Cross-multiply: ? × 4 = 3 × 10
? = 30 ÷ 4 = 7.5 km
How to divide a quantity in a ratio
Dividing a quantity in a ratio A:B means finding what fraction of the total each part represents:
Value per part = Total ÷ (A + B)
Part A = Value per part × A
Part B = Value per part × B
Example: Divide $250 in the ratio 3:2.
Value per part = $250 ÷ 5 = $50
Part A = $50 × 3 = $150
Part B = $50 × 2 = $100
Check: $150 + $100 = $250 ✓
Common ratio examples across contexts
| Context | Ratio | Simplified | Meaning |
|---|---|---|---|
| Aspect ratio | 16:9 | 16:9 | Widescreen display standard |
| Map scale | 1:50000 | 1:50000 | 1 cm = 500 m on the map |
| Recipe scaling | 2:3 | 2:3 | Flour to sugar ratio |
| Profit sharing | 60:40 | 3:2 | Partner A gets 60%, B gets 40% |
| Mortar mix | 1:3 | 1:3 | 1 part cement, 3 parts sand |
| Golden ratio | 1.618:1 | — | Beauty in art and architecture |
| Photo print | 4:6 | 2:3 | Standard 4×6 inch photo |
| Probability | 1:4 | 1:4 | 1 in 5 chance (20%) |
Ratio vs. fraction vs. percentage
Ratios, fractions, and percentages all express relationships between quantities; they are different representations of the same information:
| Ratio | Fraction | Decimal | Percentage |
|---|---|---|---|
| 1:1 | 1/2 | 0.5 | 50% |
| 1:3 | 1/4 | 0.25 | 25% |
| 3:1 | 3/4 | 0.75 | 75% |
| 1:4 | 1/5 | 0.20 | 20% |
| 2:3 | 2/5 | 0.40 | 40% |
| 3:2 | 3/5 | 0.60 | 60% |
The fraction is A/(A+B) — the share of the first part relative to the total.

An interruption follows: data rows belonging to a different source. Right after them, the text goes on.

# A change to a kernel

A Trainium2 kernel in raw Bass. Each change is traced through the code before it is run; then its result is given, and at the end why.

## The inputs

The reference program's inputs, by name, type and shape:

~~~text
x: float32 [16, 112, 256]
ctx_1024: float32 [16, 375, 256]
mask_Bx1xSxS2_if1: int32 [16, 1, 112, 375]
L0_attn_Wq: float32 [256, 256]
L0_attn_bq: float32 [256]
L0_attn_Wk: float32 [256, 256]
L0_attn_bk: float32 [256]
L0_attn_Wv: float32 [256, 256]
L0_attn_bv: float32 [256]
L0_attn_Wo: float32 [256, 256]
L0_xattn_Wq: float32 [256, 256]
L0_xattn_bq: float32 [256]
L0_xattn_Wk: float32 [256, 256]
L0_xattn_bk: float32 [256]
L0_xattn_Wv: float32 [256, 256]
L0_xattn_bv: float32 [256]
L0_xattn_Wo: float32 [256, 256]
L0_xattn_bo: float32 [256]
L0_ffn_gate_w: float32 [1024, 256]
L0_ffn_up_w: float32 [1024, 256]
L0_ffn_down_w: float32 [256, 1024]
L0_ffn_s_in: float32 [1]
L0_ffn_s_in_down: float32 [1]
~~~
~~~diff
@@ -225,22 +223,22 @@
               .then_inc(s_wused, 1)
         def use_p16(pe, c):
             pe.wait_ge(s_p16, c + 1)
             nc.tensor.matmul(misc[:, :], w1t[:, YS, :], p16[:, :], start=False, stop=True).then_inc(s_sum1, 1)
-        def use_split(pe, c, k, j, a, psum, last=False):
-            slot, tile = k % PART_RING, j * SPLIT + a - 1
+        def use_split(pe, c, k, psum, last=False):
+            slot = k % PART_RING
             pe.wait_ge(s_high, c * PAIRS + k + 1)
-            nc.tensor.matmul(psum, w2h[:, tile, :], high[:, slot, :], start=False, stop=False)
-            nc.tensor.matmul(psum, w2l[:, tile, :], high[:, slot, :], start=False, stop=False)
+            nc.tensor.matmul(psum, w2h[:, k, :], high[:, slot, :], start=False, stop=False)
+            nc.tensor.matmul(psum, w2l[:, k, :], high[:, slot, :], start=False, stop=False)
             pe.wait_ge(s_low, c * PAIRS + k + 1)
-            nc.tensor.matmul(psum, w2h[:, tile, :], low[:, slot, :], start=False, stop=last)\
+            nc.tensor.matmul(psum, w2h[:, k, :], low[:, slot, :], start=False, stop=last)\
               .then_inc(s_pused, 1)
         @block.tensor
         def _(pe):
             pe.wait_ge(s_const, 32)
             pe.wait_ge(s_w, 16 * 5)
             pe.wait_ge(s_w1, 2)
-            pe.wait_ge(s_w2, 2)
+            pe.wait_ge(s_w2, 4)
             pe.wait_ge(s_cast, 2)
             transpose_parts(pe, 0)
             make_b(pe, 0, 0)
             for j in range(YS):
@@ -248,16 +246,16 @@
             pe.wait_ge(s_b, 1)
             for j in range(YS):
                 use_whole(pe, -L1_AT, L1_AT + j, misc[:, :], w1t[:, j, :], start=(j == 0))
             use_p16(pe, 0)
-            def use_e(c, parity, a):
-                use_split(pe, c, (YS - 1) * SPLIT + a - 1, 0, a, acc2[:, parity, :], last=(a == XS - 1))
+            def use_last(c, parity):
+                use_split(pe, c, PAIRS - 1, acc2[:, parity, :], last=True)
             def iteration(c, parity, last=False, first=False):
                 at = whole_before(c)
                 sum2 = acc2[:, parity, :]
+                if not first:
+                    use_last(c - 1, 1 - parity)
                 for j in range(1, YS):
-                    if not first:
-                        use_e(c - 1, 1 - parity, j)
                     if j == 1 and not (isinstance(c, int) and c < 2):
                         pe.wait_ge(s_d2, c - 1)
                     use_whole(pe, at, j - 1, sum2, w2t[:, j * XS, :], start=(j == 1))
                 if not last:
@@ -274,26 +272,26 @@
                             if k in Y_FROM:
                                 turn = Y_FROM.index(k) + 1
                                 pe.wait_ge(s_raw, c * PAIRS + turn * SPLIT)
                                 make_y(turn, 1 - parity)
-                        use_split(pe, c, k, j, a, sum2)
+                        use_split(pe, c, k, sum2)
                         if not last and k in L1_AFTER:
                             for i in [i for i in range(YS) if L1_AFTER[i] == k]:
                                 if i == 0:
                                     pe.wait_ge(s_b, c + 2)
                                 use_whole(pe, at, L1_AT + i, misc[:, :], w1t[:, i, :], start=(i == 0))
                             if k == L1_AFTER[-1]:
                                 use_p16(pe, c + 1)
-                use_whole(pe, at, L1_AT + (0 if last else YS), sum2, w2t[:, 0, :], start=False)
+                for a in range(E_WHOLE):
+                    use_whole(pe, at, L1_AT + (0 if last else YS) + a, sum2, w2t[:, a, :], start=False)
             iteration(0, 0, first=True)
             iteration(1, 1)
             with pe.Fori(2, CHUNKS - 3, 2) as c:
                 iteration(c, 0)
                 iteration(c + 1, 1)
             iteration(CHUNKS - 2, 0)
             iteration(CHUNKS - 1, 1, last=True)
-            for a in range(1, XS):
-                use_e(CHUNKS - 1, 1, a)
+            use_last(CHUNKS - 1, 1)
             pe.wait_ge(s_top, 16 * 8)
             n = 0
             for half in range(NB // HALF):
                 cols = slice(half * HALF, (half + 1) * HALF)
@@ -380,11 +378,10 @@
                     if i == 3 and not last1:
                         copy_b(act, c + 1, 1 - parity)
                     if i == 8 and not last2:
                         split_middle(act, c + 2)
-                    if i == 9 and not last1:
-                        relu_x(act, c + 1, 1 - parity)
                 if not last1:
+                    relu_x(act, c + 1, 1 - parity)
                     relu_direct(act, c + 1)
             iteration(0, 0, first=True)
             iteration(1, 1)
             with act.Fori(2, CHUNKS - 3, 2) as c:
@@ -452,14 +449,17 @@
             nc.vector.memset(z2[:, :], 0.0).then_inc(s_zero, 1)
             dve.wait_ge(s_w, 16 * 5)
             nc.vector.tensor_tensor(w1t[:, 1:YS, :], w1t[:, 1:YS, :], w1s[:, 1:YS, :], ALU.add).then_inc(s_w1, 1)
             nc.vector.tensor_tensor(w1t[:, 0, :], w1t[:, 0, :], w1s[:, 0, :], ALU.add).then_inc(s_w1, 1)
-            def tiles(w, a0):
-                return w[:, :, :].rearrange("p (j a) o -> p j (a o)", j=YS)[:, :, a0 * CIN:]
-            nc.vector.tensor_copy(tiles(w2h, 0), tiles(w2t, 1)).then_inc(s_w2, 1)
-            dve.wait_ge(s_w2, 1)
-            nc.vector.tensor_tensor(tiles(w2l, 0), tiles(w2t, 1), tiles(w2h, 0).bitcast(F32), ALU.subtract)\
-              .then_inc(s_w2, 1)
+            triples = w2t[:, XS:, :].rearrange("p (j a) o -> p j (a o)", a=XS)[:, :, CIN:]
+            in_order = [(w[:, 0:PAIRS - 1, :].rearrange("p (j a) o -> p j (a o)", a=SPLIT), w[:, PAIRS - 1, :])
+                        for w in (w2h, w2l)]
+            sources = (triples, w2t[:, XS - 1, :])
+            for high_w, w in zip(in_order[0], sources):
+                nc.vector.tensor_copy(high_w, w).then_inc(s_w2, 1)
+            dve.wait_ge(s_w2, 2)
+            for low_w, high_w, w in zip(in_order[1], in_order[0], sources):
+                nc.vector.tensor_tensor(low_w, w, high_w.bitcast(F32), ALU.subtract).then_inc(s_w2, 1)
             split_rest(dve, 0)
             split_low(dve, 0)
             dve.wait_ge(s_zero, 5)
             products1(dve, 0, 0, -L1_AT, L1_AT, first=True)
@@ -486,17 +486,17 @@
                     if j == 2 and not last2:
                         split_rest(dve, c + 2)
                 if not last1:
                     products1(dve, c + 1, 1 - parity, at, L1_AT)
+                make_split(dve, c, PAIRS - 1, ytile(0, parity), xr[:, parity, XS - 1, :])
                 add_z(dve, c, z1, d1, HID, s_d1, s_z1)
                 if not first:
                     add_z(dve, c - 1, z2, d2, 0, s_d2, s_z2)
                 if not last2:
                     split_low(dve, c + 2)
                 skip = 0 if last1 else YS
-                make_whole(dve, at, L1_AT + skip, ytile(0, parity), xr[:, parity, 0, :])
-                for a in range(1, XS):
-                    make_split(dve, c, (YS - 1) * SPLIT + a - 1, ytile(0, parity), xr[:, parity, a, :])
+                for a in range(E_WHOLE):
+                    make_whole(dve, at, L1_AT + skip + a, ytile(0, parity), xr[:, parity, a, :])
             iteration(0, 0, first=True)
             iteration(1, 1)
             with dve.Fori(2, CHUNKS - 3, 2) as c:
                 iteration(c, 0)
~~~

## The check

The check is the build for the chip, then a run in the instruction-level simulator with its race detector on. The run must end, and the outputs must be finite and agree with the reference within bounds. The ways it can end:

The GCD algorithm (Euclidean method)
The Greatest Common Divisor is found by the Euclidean algorithm — repeatedly replacing the larger number with the remainder of dividing the larger by the smaller, until the remainder is zero:
48 = 2 × 18 + 12 → GCD(18, 12)
18 = 1 × 12 + 6 → GCD(12, 6)
12 = 2 × 6 + 0 → GCD = 6
48 : 18 ÷ 6 = 8 : 3 (simplified)
Scaling ratios for recipes and models
Ratios are perfect for scaling any recipe or model. Given an original ratio and a desired scale factor, multiply both parts by the factor:
Scaling to 10 servings (factor = 2.5):
flour = 2 × 2.5 = 5 cups
sugar = 3 × 2.5 = 7.5 cups
Use the Scale factor input in Simplify mode to compute scaled values instantly. The calculator shows the simplified form alongside the scaled form so you can choose the most useful representation.
Worked proportion examples
Proportions appear constantly in everyday problem-solving:
- Speed and distance: If a car travels 120 km in 2 hours, how far does it travel in 5 hours? 120:2 = ?:5 → ? = 120 × 5 / 2 = 300 km.
- Currency conversion: If £1 = $1.27, how many dollars is £350? 1:1.27 = 350:? → ? = 1.27 × 350 / 1 = $444.50.
- Scaling diagrams: A blueprint at 1:50 shows a room as 6 cm. Real dimension = 6 × 50 = 300 cm = 3 metres.
- Ingredient substitution: A recipe calls for 2 eggs per 3 cups of flour. For 5 cups, how many eggs? 2:3 = ?:5 → ? = 2 × 5 / 3 = 3.33 eggs.